Singapore: MAS regulation, English common law, high credibility, high cost, political stability, HNWI and institutional access.
UAE (Dubai): VARA regulation (Virtual Assets Regulatory Authority), DIFC and ADGM common law enclaves, Gulf capital access, low taxation, rapid licensing.
Kazakhstan: AIFC/AFSA regulation, common law enclave within a larger Central Asian jurisdiction, tax exemption to 2066, lower costs than UAE or Singapore, Russia and Central Asia corridor access.
The firms navigating this landscape don’t choose one. They structure presence across all three, using each for its specific advantages: Singapore for Asian institutional relationships, Dubai for Gulf and Eastern European capital access, Kazakhstan for Central Asia and corridor business.
Binance’s AFSA registration is the most visible example of this multi-jurisdictional strategy. OKX has explored similar registration. For both exchanges, Kazakhstan provides regulatory legitimacy in a geography where they have significant user bases and where regulatory positioning creates commercial advantages.
Kazakhstan’s KSE (Kazakhstan Stock Exchange, KASE) is accessible to institutional investors but practically inaccessible to retail Singapore-based investors without specialised frontier market infrastructure. The tenge (KZT) has been relatively stable post-2022 in part because Kazakhstan’s oil revenues provide FX reserve support.

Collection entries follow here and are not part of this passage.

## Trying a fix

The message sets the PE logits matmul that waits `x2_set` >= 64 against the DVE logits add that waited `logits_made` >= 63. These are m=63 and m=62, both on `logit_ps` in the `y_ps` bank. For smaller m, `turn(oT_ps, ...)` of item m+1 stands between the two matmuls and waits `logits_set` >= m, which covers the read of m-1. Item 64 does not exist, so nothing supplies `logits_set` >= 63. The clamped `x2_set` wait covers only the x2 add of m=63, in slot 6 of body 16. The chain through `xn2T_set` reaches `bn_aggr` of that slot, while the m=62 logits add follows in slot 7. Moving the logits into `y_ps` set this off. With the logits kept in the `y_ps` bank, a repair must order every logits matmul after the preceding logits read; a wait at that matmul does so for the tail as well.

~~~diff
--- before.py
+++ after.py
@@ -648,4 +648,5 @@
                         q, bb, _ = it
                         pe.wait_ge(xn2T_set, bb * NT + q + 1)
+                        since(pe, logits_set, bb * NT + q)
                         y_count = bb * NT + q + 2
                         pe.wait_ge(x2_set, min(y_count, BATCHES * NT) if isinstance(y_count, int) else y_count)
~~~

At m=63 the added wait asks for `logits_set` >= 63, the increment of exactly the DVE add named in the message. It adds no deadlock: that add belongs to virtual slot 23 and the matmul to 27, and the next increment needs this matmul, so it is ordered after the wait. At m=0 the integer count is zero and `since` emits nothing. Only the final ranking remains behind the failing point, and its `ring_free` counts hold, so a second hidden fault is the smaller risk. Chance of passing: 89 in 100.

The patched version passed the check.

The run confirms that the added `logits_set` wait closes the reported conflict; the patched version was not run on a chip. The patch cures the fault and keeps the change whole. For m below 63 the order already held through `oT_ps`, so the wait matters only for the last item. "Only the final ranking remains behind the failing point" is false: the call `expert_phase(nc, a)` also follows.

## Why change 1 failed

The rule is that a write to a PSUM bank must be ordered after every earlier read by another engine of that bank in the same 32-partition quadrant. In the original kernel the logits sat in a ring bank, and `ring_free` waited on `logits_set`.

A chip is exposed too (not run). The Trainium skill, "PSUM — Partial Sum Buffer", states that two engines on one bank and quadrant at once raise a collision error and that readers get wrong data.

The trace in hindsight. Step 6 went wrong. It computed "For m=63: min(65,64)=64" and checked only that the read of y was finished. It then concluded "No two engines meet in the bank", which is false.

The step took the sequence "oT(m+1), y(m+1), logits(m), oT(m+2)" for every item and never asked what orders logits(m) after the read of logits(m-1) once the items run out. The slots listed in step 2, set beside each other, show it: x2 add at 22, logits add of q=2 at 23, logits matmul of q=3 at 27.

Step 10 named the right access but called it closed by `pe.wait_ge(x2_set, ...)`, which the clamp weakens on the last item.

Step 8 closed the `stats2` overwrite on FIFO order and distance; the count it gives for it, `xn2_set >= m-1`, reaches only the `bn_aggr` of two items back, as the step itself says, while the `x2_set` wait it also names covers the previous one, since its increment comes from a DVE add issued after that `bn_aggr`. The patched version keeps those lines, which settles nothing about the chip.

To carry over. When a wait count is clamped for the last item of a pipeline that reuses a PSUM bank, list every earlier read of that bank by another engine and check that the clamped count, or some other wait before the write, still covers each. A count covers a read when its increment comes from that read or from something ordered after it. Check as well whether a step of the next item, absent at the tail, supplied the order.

The more accessible play: Binance and OKX are the two exchanges most actively building presence in Kazakhstan’s regulatory framework. If you are using either platform for trading, understanding their Kazakhstan regulatory position gives context for how they are managing their global compliance architecture.
For investors with direct interest in crypto infrastructure plays — exchanges, custodians, mining operations — Kazakhstan’s AIFC provides a legitimate alternative jurisdiction to UAE or Singapore for specific business types, particularly those with Central Asian user bases or Russia-corridor exposure.

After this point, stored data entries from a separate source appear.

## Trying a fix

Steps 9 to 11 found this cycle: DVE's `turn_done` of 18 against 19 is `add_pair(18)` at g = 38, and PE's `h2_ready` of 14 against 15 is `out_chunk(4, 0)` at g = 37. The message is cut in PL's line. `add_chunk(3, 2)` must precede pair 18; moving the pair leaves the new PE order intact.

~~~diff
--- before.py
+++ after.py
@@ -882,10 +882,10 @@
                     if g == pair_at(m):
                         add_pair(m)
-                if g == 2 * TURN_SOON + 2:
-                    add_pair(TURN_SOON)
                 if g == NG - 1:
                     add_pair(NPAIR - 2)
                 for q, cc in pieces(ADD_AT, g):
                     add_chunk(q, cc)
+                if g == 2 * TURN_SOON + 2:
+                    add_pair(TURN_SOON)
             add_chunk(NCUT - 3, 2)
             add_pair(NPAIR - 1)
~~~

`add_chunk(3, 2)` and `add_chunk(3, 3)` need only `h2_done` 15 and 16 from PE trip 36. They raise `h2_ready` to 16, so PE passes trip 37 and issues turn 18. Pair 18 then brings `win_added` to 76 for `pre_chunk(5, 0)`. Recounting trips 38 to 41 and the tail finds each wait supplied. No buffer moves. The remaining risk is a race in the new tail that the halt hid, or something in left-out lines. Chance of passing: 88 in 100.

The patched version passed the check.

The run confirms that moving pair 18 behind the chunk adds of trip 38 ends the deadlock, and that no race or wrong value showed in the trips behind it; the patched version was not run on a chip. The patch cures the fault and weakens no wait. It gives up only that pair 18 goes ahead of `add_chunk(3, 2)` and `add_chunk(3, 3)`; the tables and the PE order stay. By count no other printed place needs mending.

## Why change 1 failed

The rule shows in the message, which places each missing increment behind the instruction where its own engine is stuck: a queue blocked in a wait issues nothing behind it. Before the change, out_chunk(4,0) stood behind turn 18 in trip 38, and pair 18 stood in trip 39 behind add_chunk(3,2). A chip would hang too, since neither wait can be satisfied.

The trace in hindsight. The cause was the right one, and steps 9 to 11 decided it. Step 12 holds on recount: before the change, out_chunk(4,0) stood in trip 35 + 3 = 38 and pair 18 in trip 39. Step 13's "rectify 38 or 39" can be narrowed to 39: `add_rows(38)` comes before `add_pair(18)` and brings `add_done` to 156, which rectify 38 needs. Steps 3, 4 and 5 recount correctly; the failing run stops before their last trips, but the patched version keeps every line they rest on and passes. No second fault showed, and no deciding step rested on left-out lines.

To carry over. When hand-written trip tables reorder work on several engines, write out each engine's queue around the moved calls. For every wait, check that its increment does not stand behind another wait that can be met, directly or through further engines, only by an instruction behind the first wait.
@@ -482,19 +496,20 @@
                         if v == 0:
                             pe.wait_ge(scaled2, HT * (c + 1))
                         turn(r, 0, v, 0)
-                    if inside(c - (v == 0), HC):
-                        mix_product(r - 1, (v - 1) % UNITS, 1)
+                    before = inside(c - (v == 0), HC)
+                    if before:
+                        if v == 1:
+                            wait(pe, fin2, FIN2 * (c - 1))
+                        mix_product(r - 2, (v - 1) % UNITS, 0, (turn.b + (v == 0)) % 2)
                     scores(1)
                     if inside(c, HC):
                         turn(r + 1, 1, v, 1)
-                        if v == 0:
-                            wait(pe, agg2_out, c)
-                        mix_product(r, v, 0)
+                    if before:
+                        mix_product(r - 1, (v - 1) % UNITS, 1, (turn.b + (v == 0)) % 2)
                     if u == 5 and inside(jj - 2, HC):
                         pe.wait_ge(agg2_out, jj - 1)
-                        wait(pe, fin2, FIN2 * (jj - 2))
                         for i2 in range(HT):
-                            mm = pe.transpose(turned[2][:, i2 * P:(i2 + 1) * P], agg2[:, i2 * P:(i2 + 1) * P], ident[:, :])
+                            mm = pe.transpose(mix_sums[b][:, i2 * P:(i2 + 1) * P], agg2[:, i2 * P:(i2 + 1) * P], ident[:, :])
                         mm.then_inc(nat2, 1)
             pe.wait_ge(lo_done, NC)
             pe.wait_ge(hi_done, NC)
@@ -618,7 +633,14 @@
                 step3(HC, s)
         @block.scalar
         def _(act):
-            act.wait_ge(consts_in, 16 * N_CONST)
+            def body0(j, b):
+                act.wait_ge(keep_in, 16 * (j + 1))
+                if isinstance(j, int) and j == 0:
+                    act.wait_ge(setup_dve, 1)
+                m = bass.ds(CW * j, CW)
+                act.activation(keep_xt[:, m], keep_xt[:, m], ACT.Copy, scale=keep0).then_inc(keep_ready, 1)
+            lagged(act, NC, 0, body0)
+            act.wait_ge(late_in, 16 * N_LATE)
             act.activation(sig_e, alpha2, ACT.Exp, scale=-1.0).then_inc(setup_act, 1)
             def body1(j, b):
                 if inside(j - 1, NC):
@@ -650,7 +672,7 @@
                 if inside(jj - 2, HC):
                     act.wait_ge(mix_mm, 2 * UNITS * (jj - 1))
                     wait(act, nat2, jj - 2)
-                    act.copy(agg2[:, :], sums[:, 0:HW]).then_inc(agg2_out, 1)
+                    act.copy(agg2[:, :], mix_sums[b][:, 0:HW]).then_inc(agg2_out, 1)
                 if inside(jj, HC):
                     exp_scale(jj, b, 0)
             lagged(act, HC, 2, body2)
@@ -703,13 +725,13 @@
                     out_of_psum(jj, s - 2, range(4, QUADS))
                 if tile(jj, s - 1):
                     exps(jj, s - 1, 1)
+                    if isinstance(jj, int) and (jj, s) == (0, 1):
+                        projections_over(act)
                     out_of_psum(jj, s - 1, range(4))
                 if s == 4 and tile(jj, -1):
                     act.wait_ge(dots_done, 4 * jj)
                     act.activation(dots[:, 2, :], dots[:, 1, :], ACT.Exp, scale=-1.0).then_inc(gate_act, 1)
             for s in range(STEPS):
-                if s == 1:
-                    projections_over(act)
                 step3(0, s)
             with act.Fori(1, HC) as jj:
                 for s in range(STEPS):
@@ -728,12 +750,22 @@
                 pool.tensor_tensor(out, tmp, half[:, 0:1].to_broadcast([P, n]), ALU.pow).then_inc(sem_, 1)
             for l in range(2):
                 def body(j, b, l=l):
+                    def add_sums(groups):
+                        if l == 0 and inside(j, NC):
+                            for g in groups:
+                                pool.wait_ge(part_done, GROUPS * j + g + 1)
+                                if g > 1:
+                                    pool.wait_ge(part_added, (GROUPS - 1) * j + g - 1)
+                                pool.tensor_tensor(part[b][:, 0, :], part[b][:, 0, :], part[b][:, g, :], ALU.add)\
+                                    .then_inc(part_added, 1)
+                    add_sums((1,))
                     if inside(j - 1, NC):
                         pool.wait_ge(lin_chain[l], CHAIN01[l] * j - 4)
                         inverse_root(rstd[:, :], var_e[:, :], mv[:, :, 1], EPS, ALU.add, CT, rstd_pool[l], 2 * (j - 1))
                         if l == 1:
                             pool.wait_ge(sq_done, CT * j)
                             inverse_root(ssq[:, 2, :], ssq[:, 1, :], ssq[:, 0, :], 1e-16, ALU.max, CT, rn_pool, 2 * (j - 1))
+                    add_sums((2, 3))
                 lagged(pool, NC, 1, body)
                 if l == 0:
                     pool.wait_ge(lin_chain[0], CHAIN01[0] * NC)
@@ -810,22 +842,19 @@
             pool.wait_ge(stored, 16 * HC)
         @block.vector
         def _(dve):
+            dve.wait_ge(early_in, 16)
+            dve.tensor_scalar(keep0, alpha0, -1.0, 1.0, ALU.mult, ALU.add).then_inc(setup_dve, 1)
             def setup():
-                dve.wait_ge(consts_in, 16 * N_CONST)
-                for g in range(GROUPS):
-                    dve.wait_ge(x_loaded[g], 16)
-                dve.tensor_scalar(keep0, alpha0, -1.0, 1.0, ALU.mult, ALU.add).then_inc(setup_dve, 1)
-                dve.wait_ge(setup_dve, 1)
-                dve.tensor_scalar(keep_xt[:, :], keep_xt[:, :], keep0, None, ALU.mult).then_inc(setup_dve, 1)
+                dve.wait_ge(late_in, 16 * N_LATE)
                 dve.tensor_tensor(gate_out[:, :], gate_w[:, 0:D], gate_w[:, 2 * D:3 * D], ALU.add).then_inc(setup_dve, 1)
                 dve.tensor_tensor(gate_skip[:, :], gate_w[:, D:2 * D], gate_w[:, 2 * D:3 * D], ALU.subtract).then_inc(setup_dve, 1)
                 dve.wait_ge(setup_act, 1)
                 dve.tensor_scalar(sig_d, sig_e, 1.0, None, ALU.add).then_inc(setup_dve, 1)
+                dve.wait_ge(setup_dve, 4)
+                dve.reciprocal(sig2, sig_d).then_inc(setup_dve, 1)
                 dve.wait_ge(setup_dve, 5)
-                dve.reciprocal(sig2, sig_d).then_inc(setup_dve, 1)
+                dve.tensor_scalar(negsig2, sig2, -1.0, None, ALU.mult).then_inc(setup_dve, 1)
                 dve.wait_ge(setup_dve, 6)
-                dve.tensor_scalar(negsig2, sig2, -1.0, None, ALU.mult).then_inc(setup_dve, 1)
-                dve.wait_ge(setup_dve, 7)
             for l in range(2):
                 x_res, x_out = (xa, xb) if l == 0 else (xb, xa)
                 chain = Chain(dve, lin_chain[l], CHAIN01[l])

The long game here is institutional. If AIFC achieves credible depth — say, 50+ licensed financial institutions including several G-10 bank subsidiaries — it becomes a real alternative international financial centre, not just a regulatory shell. That tipping point is not 2026. It might be 2030. It might not happen at all if Russian-sanctions pressure on Kazakhstan-transiting capital intensifies.

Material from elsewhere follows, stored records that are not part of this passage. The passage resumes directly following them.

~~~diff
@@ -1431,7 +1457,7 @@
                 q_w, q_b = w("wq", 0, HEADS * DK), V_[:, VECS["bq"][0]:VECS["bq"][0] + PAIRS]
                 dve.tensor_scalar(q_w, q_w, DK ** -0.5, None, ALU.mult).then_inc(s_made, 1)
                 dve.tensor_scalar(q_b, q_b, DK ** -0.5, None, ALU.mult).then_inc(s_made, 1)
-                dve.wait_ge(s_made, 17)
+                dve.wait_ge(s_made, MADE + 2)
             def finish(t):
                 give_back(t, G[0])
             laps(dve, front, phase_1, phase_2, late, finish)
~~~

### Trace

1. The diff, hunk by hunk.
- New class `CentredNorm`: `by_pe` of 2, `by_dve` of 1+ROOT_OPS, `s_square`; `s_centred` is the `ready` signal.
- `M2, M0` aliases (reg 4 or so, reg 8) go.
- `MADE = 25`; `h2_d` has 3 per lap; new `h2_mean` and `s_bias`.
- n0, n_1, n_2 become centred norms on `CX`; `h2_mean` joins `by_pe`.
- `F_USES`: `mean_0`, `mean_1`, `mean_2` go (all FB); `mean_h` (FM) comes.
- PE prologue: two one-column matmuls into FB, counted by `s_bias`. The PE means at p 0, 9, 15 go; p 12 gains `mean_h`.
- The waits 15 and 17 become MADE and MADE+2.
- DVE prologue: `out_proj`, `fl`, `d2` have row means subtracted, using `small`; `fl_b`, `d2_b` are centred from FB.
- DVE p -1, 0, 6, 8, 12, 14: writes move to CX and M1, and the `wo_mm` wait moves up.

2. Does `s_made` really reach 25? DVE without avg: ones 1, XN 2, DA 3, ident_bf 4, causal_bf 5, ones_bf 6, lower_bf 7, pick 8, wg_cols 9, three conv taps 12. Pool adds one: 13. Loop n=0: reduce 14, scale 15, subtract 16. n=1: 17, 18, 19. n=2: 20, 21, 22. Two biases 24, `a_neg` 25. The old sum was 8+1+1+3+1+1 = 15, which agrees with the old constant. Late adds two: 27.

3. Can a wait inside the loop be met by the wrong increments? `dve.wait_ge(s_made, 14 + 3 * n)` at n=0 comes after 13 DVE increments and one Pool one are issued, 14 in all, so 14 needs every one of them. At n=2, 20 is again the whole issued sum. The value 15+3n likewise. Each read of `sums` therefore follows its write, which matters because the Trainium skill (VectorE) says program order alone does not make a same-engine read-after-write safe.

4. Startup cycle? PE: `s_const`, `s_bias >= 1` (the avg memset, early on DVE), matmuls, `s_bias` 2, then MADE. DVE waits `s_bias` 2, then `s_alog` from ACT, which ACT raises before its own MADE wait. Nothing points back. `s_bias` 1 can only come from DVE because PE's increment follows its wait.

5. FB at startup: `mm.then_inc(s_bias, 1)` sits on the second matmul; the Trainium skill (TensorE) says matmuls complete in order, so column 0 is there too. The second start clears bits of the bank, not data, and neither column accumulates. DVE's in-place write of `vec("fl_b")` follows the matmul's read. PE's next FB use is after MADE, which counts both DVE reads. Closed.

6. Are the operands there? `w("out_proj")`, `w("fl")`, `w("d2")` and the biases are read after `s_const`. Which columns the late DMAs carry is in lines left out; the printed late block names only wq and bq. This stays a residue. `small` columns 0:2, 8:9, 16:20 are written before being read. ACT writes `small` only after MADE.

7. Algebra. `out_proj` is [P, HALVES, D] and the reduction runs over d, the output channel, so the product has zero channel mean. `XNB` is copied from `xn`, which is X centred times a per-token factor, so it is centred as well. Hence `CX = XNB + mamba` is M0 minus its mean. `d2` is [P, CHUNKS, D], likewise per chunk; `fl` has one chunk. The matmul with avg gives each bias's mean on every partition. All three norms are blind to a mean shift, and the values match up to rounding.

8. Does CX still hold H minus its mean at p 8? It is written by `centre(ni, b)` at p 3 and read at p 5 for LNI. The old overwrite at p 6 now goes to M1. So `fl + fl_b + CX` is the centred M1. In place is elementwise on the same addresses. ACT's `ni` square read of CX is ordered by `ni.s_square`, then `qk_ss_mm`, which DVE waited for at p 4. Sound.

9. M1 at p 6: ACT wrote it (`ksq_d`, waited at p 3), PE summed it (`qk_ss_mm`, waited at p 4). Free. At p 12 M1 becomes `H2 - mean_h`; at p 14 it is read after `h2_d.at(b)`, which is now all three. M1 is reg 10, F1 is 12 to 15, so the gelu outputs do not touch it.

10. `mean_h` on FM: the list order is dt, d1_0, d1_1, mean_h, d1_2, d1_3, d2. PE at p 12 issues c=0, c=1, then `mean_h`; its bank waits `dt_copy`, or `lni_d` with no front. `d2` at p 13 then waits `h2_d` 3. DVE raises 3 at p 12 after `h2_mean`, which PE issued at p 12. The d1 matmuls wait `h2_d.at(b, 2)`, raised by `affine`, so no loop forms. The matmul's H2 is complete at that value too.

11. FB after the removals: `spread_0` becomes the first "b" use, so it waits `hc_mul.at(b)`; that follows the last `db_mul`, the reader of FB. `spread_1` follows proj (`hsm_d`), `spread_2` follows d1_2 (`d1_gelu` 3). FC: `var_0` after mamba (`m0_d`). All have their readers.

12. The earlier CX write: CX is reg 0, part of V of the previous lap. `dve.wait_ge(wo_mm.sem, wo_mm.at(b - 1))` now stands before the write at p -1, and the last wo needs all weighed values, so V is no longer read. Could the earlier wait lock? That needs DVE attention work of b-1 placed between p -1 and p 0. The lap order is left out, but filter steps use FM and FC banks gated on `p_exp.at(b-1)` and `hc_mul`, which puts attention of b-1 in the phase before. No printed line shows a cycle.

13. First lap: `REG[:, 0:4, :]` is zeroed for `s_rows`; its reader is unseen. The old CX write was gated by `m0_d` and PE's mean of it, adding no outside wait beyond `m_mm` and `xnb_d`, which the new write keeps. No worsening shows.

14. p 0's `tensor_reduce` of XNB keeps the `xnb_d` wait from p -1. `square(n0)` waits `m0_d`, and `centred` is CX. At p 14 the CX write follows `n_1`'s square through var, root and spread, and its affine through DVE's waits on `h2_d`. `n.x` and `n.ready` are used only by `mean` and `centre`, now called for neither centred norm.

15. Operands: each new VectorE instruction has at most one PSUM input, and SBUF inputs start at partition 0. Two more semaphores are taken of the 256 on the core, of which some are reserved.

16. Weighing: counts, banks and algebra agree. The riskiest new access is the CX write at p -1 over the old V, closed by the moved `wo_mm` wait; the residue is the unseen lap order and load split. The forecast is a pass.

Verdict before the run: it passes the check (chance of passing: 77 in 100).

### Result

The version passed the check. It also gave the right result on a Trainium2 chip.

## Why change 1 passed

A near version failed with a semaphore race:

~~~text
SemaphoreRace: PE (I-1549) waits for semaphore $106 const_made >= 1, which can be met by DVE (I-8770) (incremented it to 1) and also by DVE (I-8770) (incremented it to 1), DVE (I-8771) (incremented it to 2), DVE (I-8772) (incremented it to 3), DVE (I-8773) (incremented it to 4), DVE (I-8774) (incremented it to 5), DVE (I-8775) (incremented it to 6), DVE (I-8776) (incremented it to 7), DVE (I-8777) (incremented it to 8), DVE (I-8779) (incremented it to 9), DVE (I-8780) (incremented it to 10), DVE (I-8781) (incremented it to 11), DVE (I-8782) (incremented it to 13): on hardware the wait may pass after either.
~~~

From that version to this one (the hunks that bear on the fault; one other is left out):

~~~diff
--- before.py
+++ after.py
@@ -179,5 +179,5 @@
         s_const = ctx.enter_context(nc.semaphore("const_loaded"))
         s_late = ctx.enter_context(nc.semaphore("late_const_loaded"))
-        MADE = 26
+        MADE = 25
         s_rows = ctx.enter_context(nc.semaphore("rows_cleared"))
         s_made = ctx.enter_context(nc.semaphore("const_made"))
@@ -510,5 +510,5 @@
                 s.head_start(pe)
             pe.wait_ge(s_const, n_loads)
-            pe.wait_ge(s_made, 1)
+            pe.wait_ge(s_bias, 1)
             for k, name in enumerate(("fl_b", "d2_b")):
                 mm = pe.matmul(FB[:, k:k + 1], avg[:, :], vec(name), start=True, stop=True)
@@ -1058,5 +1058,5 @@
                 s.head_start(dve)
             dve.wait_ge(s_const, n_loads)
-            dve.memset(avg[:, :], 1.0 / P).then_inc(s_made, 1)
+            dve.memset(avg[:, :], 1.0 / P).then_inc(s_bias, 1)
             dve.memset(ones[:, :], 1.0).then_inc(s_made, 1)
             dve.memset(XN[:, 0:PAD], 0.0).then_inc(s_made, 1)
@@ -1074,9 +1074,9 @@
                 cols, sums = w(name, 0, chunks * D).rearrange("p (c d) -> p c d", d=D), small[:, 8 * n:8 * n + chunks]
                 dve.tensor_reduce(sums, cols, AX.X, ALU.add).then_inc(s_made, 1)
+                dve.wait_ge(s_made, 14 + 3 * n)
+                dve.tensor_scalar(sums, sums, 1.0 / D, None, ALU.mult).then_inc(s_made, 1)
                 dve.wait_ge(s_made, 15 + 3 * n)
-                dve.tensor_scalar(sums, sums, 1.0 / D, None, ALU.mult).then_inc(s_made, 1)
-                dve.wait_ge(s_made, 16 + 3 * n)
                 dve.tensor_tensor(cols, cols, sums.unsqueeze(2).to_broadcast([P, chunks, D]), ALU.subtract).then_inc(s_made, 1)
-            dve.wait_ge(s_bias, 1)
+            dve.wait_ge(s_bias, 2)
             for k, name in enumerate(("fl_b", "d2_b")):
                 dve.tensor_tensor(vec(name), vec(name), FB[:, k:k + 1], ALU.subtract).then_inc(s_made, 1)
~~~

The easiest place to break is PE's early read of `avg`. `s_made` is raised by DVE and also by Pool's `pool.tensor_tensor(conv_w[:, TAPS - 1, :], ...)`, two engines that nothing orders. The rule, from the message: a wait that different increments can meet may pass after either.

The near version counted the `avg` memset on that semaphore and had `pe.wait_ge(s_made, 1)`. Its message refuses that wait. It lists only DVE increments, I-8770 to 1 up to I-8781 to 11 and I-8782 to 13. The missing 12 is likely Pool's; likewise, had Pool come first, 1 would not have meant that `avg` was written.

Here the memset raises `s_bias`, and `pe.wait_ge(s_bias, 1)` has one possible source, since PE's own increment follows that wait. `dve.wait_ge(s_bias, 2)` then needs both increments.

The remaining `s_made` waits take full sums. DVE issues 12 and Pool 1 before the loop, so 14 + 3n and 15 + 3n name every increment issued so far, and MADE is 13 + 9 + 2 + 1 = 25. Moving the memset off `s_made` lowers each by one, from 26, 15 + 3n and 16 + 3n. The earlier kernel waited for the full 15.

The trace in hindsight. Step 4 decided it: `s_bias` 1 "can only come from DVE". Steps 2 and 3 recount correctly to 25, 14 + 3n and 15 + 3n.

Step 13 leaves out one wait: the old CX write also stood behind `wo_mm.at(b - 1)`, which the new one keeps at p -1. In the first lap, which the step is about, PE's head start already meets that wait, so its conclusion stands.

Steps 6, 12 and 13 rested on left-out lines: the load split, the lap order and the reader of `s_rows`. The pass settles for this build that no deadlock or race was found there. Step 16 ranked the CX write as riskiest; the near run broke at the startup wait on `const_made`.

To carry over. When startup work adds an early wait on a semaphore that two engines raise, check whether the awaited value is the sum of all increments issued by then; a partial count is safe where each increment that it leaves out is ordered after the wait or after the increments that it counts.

Kazakhstan’s crypto and financial centre bet is a 20-year story, and it is being played with more sophistication than external observers typically credit. The government understands it cannot compete with Singapore or Dubai on rule of law credibility or capital market depth — so it is competing on cost, tax treatment, and geographic positioning for specific corridor business.
The mining sector stabilised at a lower but more sustainable level — legally registered operations, paying electricity surcharges, operating within AFSA guidance. The AIFC’s company count is growing. Binance’s AFSA licence is operational.
The wildcard: if Kazakhstan navigates its Russia-border geopolitical position successfully over the next decade — maintaining Western economic relationships while managing its CSTO obligations — it becomes genuinely important infrastructure in the Central Asian financial corridor. If the geopolitical tension increases and Kazakhstan gets caught in secondary sanctions crossfire, the AIFC’s international credibility is damaged along with everything else.
The bet on Kazakhstan is ultimately a bet on Tokayev’s tightrope walk. For a 5% of portfolio position, it’s worth watching. For a primary investment thesis, you need conviction on geopolitics that the current data does not fully support.